We then put all the DEGs to STRING web tool (http://string-db.org/) to analyze the protein-protein interaction network to further determine the molecular mechanism of the DEGS (figure 7C). And the PPI network obtained from the String database is then imported in cytoscape for visualization. Green nodes represent the down-regulated genes and red nodes represent the up-regulated genes (in high-risk groups) (figure 7).
Relationship between m6A regulators and prognostic in TP53 mutant individuals
Finally, we assessed the relevance between m6A regulators expression and overall survival in TP53 mutant patient cohort.

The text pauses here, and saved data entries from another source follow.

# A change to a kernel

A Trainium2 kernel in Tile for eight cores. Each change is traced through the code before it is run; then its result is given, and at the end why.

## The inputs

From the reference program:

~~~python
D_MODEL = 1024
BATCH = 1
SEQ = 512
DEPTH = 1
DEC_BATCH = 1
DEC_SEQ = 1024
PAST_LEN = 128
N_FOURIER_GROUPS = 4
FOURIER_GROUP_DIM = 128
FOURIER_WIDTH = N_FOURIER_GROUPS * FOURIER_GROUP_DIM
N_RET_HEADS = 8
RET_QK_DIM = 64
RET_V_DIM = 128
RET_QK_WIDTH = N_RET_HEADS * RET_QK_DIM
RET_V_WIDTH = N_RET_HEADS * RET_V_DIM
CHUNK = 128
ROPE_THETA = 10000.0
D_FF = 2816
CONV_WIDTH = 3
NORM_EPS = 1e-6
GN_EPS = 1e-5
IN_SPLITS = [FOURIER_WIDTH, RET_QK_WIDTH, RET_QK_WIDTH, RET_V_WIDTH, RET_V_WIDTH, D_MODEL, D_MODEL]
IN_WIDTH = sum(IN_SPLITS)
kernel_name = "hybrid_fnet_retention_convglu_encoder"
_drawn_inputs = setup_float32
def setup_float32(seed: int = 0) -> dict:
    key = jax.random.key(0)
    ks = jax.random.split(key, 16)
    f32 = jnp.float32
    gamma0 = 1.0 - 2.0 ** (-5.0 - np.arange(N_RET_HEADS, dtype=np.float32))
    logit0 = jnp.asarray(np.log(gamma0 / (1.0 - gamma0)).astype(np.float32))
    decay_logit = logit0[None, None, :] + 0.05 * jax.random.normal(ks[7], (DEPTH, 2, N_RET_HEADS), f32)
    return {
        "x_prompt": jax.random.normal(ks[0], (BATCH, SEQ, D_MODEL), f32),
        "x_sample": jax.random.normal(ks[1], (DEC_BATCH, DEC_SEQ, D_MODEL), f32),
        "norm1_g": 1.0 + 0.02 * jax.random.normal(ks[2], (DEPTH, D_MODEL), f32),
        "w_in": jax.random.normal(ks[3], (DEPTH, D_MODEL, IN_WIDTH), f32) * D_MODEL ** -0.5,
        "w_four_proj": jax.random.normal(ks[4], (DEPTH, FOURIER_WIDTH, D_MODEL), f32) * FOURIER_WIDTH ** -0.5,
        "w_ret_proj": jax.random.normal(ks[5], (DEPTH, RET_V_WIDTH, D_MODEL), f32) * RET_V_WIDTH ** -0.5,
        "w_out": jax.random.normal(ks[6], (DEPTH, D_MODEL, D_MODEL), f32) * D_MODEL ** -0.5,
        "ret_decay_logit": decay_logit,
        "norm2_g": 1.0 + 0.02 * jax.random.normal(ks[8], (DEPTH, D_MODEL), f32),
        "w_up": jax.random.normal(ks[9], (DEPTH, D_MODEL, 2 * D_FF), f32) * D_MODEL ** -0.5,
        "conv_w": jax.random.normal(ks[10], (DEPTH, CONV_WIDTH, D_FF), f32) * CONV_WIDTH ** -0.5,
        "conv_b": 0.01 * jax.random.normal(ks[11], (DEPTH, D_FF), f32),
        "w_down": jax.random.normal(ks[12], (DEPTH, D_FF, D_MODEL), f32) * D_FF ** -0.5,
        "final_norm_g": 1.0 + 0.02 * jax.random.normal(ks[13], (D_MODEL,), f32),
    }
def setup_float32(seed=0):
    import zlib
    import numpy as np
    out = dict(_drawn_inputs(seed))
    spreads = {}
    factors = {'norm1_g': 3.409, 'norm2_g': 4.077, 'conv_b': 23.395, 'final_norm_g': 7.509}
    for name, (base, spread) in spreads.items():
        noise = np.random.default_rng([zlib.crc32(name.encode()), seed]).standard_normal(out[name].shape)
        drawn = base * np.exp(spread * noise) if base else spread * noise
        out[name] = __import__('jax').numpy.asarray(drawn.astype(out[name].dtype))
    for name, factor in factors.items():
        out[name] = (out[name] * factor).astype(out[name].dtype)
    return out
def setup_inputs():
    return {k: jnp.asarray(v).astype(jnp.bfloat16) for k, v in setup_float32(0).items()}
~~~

All the cases were categorized into two groups by median expression value of each gene, and Kaplan-Meier survival curves were plotted between high-expression and low-expression groups. According to the feedback information from the survival curves, we got that 4 regulators including ALKBH5, METTL3, HNRNPA2B1 and YTHDC1 which expression levels were significantly correlated with survival (figure S2).